Allerdings gibt es ein folgenschweres Missverständnis: Nicht nur im Silicon Valley herrscht die Annahme, dass Menschen hauptsächlich über positive Emotionen in Interaktion treten. Dieser dramatische Vorzeichenfehler verkennt unsere Psychologie. Tatsächlich belegen unzählige Studien, dass wir messbar schneller und intensiver auf negative Impulse wie Angst, Wut, aber auch Ekel reagieren.
Der Grund liegt in unserer Evolutionsgeschichte: Den Homo Sapiens gibt es seit ca. 300.000 Jahren, davon haben unsere Vorfahren in mehr als 99 Prozent der Zeit fast exklusiv ums Überleben gekämpft. Eine bedrohliche Umwelt, Krankheiten, vor allem aber das Gewaltpotential unserer Artgenossen haben unsere Wahrnehmung aus gutem Grund für das Erkennen von Bedrohungen geschult. Daher gibt es eine ganz ausgeprägte Hierarchie im Spektrum unserer Emotionen, bei der Angst mit Abstand an erster Stelle steht.

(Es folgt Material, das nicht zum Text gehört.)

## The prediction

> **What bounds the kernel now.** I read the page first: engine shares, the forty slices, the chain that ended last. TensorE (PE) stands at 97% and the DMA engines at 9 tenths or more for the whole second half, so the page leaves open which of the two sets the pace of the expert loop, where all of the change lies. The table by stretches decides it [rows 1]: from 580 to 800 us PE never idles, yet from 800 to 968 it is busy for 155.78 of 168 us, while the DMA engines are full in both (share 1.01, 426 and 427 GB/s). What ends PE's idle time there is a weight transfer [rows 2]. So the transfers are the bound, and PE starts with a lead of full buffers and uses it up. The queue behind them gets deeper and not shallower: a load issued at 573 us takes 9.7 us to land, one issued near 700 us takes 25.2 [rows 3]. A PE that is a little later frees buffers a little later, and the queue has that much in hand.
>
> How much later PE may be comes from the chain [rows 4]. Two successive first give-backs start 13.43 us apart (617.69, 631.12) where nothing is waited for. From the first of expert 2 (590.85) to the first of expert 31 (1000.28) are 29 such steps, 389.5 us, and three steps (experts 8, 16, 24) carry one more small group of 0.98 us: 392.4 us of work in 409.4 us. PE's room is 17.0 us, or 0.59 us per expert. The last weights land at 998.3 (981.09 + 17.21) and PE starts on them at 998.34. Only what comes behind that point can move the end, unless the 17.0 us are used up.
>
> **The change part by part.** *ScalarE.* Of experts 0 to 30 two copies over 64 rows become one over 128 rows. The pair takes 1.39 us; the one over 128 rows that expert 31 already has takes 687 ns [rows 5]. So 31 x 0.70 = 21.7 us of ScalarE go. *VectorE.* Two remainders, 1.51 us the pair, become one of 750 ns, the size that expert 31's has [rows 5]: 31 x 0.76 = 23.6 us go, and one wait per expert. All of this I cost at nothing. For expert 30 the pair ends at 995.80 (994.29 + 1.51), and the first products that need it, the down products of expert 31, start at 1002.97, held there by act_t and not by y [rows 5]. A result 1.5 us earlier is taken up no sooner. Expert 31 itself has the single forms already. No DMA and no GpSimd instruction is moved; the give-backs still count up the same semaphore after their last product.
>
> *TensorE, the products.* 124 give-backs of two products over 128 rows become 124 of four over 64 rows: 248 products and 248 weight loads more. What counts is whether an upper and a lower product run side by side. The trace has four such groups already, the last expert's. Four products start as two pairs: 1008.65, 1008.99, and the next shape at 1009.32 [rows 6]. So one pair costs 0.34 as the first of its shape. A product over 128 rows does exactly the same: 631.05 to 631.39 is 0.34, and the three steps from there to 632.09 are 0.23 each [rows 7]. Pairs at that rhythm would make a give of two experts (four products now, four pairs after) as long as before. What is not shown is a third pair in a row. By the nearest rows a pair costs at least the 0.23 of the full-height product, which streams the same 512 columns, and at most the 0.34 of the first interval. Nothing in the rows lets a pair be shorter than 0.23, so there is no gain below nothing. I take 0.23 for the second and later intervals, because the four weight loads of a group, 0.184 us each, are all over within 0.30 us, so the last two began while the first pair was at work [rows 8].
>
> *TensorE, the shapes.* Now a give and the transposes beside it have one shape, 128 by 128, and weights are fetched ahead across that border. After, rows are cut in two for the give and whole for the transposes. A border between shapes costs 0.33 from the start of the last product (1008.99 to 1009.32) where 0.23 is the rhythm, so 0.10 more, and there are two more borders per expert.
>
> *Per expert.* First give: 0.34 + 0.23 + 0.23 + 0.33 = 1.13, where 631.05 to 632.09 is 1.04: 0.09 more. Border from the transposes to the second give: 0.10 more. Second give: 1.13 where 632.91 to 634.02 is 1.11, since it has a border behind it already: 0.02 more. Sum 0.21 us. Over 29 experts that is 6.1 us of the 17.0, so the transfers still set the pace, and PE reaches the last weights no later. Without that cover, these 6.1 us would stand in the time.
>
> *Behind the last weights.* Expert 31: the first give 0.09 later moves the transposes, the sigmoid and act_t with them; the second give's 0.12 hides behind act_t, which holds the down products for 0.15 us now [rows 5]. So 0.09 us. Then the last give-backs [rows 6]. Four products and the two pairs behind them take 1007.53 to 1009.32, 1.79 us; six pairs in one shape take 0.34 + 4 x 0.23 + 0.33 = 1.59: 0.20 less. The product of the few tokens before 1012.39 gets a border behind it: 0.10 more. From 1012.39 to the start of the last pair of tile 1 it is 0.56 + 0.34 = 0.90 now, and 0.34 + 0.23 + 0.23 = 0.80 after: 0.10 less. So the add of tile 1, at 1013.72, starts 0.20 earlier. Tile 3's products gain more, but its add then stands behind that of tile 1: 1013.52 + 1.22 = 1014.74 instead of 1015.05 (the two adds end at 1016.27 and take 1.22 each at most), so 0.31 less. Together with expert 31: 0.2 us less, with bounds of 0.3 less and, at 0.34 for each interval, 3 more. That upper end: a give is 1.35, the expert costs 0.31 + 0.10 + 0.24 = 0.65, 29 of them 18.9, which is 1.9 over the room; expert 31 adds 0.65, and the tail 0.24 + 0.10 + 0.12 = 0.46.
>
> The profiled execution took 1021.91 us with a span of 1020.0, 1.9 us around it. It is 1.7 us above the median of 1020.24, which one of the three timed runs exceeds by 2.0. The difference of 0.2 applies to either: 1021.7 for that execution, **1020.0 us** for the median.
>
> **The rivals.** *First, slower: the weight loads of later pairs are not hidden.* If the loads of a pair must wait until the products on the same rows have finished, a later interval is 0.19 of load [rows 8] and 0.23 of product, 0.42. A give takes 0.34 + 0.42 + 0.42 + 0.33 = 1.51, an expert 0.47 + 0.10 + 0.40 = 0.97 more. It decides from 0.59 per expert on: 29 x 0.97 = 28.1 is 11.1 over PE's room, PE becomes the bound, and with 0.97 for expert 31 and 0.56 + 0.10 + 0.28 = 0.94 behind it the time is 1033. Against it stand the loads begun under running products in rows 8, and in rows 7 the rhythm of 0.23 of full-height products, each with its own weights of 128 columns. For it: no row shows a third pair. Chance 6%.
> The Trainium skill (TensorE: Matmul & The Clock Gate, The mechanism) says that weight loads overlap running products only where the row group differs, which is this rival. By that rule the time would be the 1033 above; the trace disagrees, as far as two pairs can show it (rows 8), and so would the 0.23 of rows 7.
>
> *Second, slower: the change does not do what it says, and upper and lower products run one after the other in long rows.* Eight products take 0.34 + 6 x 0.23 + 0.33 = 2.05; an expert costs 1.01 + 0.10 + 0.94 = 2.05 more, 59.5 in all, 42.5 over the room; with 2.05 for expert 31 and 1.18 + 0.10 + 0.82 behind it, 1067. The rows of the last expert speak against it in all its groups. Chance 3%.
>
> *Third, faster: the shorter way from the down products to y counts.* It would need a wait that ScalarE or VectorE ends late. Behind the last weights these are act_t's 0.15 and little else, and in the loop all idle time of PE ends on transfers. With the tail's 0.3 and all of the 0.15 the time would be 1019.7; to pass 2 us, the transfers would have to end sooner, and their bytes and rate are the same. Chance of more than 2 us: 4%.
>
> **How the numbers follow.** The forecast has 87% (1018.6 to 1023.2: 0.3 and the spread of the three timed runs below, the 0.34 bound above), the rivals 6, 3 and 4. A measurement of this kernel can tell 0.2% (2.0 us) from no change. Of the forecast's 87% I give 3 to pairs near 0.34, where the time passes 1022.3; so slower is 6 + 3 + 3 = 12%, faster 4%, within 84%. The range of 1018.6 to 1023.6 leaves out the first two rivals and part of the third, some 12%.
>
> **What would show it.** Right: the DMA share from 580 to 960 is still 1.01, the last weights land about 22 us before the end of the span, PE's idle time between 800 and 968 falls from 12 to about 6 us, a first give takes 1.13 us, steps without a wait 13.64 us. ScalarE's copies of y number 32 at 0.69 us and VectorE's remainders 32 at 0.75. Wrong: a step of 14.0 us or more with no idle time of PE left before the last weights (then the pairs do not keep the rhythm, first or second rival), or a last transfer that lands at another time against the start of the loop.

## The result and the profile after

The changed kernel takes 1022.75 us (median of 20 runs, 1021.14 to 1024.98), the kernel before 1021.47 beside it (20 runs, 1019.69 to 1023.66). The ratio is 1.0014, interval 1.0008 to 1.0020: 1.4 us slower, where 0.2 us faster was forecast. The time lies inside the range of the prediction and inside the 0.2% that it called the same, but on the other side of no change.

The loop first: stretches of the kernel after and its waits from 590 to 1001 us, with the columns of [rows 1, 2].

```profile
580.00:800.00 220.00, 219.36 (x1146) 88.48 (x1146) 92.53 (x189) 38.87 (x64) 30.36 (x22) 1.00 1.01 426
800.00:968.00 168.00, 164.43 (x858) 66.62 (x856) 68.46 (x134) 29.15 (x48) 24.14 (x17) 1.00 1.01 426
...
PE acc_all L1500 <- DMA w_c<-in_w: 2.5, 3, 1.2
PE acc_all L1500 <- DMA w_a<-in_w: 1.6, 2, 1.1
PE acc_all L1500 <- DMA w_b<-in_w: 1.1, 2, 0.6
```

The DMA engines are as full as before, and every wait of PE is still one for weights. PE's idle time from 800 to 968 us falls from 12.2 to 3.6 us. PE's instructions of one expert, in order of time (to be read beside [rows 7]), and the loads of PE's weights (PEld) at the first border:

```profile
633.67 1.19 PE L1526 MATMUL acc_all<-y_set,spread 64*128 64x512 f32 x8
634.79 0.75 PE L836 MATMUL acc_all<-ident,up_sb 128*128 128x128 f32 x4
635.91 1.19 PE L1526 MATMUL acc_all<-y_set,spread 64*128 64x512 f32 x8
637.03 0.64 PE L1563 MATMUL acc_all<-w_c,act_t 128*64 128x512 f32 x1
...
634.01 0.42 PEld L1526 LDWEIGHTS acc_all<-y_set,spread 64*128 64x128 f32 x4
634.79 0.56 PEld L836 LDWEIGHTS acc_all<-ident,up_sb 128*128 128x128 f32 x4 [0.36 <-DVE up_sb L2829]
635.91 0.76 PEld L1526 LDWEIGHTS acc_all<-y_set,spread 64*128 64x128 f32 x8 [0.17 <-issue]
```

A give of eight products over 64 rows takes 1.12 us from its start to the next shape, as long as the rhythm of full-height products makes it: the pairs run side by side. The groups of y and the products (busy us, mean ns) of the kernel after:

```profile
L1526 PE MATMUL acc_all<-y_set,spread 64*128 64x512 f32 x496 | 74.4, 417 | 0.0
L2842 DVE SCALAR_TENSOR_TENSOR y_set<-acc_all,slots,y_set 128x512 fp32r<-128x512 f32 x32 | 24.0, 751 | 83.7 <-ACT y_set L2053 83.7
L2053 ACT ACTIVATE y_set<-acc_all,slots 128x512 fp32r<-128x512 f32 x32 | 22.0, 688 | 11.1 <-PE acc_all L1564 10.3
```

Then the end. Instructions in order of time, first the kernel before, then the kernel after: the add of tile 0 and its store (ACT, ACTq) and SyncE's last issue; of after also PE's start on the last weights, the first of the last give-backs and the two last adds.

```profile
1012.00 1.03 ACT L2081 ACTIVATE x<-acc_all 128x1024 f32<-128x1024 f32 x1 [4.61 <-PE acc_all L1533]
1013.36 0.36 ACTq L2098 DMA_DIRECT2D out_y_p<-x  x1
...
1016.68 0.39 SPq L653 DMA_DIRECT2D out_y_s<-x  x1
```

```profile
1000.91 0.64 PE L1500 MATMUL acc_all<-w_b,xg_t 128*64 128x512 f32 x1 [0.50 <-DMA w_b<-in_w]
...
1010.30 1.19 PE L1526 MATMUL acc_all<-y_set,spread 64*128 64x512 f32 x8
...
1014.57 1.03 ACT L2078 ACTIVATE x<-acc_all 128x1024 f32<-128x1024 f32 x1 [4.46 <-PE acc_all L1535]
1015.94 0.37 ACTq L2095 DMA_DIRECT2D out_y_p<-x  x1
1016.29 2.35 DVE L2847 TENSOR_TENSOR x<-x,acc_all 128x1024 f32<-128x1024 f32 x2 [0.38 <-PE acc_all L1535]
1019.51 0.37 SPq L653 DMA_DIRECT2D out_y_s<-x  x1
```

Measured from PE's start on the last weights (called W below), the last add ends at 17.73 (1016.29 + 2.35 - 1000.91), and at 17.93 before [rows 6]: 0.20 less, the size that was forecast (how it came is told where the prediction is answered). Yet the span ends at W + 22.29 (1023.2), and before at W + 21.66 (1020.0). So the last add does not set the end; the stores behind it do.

In den letzten 200 Jahren haben Gesetze, technischer Fortschritt und Durchbrüche in der Medizin viele existentielle Bedrohungspotentiale dramatisch reduziert, jedoch passt sich das Gehirn in so kurzer Zeit nicht an die neue Sicherheitslage an. Das heißt: Unsere Wahrnehmung ist noch immer vom Überlebenskampf geprägt. Oder anders gesagt: Unser Gehirn hat sich in einer Zeit geformt, in der wir von den Annehmlichkeiten der modernen Welt noch nichts wussten.